Yo necesito ayuda para todo, bueno para comer no, pero para ir al baño, para hacer la cama, para ir a la cama o al sofá, para vestirme, para salir a la calle... vamos, un desastre. Y como mi madre me tiene que ayudar, pues mi santo hermano le friega los platos, le tiende la ropa, y mi santo padre le hace la comida, la cena y alguna cosica más. Aquí todos curran menos yo, y me siento fatal.

Yo ya hago el esfuerzo de no ir al baño por la noche para no despertar a mi señora madre que en mi vida he dormido 8 horas seguidas. Yo soy muy de ir al baño cada dos horas o tres.
Salir del baño es jodido, porque hay que salir medio torcida para que la pata no choque con la pared del pasillo. Yo os juro que voy a sacar un nuevo modelo de carnet de conducir.
S1: Carnet para manejar sillas de escritorio por piso de 90 metros.

Eso si, el perrico que es muy sabio, cuando ve que muevo la silla se va delante mio, y se para en el wc, por si acaso tengo que ir, y si ve que sigo, pues se va conmigo hasta el sofá o hasta la cama. Y cuando me quedo sola en casa, se me acomoda cerca y me chupa la escayola, y me da besos perrunos.Si necesito algo, va como un loco a busca a alguien hasta que le hace caso.

Mi madre, de tanto que me ha movido estos días está agotada, hasta tal punto que se ha cogido un trancazo, y yo creo que lo ha hecho con doble intención, una para no hacer nada más que lo justo, y otra para hacerme compañía y así junticas las dos pasarme unos mocos.  :-)

Me cuidan todos de lujo, no me pudo quejar, me traen el almuerzo a la cama, me compran cosas con calcio para que el hueso se apañe cuanto antes... y me dan alguna pequeña tarea para que no me aburra.

Yo ya me empiezo a cabrear conmigo misma, y es que no puedo hacer nada de lo que quiero, ni cocinar, ni salir a la calle, ni quedar con amigos en un bar, ni ayudar a mi madre si lo necesita, si salir siquiera a la galeria, porque hay un escalón para salir que como me estozole vamos apañados.

Y luego hay una cosa que me da mucho miedo, y es ponerme de pie, es que me da impresión de que me caigo. ¿y si ya no puedo andar bien?, ¿y si me caigo más veces?

Por las noches sueño que ando y a los dos pasos me caigo, y me levanto y vuelvo a caminar, pero me vuelvo a caer.
¿Seré tonta? ¿a qué pienso eso? Tengo que poder como sea, pues no soy yo poco tozuda, ya me irán diciendo poco a poco como volver a empezar.
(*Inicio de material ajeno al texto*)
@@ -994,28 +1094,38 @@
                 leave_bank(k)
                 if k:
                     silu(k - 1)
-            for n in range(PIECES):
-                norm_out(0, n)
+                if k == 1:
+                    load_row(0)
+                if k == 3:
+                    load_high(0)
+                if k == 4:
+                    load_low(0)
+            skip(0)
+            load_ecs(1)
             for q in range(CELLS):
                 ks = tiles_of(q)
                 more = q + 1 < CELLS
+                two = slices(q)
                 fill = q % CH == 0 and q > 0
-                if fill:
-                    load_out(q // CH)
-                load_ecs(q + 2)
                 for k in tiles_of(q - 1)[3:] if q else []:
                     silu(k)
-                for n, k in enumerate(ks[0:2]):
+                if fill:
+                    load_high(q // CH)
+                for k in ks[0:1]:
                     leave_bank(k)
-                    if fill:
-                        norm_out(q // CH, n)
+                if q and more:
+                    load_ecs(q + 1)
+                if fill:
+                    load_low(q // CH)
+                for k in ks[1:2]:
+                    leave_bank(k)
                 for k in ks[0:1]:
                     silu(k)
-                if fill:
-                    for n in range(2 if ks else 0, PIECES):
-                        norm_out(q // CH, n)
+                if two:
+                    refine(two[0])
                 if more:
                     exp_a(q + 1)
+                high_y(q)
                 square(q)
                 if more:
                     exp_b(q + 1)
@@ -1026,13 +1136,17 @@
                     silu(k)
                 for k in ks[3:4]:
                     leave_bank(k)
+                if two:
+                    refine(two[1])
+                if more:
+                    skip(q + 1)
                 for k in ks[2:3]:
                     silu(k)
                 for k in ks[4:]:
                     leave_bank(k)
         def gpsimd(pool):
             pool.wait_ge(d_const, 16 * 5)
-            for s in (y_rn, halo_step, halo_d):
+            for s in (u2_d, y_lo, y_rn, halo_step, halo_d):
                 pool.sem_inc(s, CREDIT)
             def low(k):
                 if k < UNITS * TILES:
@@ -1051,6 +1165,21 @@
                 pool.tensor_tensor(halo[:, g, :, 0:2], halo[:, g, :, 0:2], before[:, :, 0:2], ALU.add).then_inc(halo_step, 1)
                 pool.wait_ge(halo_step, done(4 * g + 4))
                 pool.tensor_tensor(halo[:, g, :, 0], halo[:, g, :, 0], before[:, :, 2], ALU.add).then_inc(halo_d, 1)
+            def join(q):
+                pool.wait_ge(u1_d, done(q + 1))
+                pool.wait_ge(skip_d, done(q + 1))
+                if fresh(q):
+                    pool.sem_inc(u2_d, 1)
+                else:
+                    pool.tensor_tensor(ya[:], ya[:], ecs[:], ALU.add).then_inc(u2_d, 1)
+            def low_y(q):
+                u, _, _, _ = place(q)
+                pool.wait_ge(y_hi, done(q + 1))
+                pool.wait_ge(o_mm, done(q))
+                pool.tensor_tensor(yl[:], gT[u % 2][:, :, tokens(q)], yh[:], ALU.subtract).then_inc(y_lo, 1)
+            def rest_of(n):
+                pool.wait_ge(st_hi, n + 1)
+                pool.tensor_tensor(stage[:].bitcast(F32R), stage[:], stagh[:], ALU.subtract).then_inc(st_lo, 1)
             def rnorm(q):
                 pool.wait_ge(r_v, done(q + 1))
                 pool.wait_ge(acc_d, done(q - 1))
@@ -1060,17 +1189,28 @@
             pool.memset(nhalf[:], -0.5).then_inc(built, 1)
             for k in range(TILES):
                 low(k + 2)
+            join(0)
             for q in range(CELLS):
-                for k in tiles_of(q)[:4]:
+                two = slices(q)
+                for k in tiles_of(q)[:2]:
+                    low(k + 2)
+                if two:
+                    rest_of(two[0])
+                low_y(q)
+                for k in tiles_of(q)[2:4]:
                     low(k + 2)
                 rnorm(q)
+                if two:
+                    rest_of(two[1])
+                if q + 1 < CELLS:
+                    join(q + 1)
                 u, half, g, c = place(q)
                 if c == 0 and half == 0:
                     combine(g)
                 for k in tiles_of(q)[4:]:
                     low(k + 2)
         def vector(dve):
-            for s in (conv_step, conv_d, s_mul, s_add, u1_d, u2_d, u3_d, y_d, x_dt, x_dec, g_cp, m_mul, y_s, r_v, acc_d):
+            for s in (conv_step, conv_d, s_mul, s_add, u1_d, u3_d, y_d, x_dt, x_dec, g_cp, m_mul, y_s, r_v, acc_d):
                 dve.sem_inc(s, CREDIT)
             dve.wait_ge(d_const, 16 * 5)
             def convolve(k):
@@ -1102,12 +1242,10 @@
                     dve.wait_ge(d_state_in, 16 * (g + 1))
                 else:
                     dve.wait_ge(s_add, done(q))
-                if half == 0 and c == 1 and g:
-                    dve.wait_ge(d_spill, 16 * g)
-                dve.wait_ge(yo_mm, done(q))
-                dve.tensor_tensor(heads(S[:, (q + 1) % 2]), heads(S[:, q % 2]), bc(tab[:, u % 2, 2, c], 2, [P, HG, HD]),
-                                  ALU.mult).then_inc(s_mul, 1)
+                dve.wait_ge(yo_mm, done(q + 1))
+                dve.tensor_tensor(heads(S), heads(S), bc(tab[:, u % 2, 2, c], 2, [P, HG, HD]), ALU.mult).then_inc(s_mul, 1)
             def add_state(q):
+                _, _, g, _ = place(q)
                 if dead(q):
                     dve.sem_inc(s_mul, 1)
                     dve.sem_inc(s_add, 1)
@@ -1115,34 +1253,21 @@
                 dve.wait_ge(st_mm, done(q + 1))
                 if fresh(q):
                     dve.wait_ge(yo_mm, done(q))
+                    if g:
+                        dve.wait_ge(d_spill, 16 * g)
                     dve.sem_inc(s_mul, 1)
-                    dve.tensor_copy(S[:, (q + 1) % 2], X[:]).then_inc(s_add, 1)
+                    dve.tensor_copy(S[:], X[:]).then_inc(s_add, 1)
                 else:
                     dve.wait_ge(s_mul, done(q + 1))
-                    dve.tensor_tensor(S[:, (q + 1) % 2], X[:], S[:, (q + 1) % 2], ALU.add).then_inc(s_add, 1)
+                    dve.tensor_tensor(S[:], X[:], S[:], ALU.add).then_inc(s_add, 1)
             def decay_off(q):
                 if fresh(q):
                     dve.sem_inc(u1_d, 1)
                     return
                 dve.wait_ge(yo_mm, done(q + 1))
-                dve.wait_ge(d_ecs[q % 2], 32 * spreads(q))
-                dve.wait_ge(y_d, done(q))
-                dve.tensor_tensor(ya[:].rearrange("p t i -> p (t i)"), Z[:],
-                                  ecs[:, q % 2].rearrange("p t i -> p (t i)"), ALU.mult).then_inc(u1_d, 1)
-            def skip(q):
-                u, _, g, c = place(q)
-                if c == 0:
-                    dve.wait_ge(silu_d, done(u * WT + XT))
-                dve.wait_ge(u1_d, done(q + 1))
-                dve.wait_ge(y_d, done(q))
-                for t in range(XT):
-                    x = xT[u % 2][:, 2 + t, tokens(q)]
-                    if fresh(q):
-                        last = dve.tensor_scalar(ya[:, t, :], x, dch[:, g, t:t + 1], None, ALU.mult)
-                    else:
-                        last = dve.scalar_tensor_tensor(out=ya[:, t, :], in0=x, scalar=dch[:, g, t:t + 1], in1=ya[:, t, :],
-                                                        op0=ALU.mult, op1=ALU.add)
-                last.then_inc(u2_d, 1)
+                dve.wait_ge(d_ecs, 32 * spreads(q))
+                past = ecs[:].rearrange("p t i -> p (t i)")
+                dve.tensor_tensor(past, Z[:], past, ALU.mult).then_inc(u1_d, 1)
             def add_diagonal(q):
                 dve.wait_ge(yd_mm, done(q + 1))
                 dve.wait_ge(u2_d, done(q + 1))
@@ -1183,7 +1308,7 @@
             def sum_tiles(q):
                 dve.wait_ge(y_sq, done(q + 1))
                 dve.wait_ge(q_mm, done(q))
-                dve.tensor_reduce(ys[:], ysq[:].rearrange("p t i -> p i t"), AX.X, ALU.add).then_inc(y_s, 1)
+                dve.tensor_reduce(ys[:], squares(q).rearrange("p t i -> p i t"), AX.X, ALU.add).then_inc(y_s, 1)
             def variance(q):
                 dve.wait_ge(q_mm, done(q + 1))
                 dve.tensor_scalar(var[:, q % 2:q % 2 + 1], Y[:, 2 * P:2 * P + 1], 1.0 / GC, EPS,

Luego será todo más fácil de lo que pienso.

De momento me conformo con no llevar esto en diciembre, que este año os juro que voy a comprar mas turrones y mantecados de chocolate que nunca. Y en Nochevieja tengo que bailar sin parar.
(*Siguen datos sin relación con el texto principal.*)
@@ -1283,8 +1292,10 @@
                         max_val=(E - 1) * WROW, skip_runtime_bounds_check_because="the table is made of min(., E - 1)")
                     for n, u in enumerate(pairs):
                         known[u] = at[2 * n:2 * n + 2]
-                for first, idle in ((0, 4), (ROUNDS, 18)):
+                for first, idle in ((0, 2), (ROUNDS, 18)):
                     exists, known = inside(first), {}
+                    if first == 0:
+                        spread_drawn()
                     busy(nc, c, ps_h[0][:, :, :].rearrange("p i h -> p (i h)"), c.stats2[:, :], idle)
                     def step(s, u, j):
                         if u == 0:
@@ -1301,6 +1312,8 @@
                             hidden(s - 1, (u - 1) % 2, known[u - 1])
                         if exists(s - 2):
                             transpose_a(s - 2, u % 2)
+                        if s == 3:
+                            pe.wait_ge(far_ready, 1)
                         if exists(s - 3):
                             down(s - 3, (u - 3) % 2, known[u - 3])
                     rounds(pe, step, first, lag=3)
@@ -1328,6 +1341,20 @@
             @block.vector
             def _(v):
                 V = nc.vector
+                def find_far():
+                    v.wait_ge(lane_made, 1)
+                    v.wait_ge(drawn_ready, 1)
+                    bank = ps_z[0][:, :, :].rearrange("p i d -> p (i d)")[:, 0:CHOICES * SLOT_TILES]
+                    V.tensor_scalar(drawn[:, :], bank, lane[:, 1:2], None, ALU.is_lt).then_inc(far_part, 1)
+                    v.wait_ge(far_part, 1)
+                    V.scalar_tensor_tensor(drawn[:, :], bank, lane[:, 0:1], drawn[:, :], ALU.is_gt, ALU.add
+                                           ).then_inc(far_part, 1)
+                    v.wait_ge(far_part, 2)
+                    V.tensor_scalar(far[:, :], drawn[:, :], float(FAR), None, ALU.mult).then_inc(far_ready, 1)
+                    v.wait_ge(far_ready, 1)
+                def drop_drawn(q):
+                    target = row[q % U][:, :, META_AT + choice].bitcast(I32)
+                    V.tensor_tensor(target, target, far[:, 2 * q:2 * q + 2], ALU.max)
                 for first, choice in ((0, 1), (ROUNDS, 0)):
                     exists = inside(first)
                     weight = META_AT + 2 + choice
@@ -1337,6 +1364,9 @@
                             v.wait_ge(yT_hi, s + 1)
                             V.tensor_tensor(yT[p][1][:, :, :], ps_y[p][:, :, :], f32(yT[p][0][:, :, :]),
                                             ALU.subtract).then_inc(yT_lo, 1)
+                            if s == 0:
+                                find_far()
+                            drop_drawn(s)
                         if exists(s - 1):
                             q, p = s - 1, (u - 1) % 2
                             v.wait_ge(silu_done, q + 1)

Este año es para quemarlo en una hoguera, y tengo ya varias cosas preparadas para hacer una falla que ni las de Valencia.

miércoles, 30 de octubre de 2013

No tengo nada, solo el peroné roto

Mi casa parece ultimamente una pista de carreras. Y es que llevo una semana con la pierna escayolada y voy por el pasillo a toda leche, avisando si voy marcha atrás, porque la silla no lleva piloto avisador de que circulas sin
ver nada.

Ya no te digo nada si entras en una habitación y luego tienes que salir al pasillo de nuevo.
El pasillo es de ancho normal, y para dar la vuelta con una silla, en la que va montada una tia de 120 kilos, con una pierna de 1,10 metros estirada, pues os podeis figurar que es una odisea. Peor que la curva de Estafeta en San Fermín.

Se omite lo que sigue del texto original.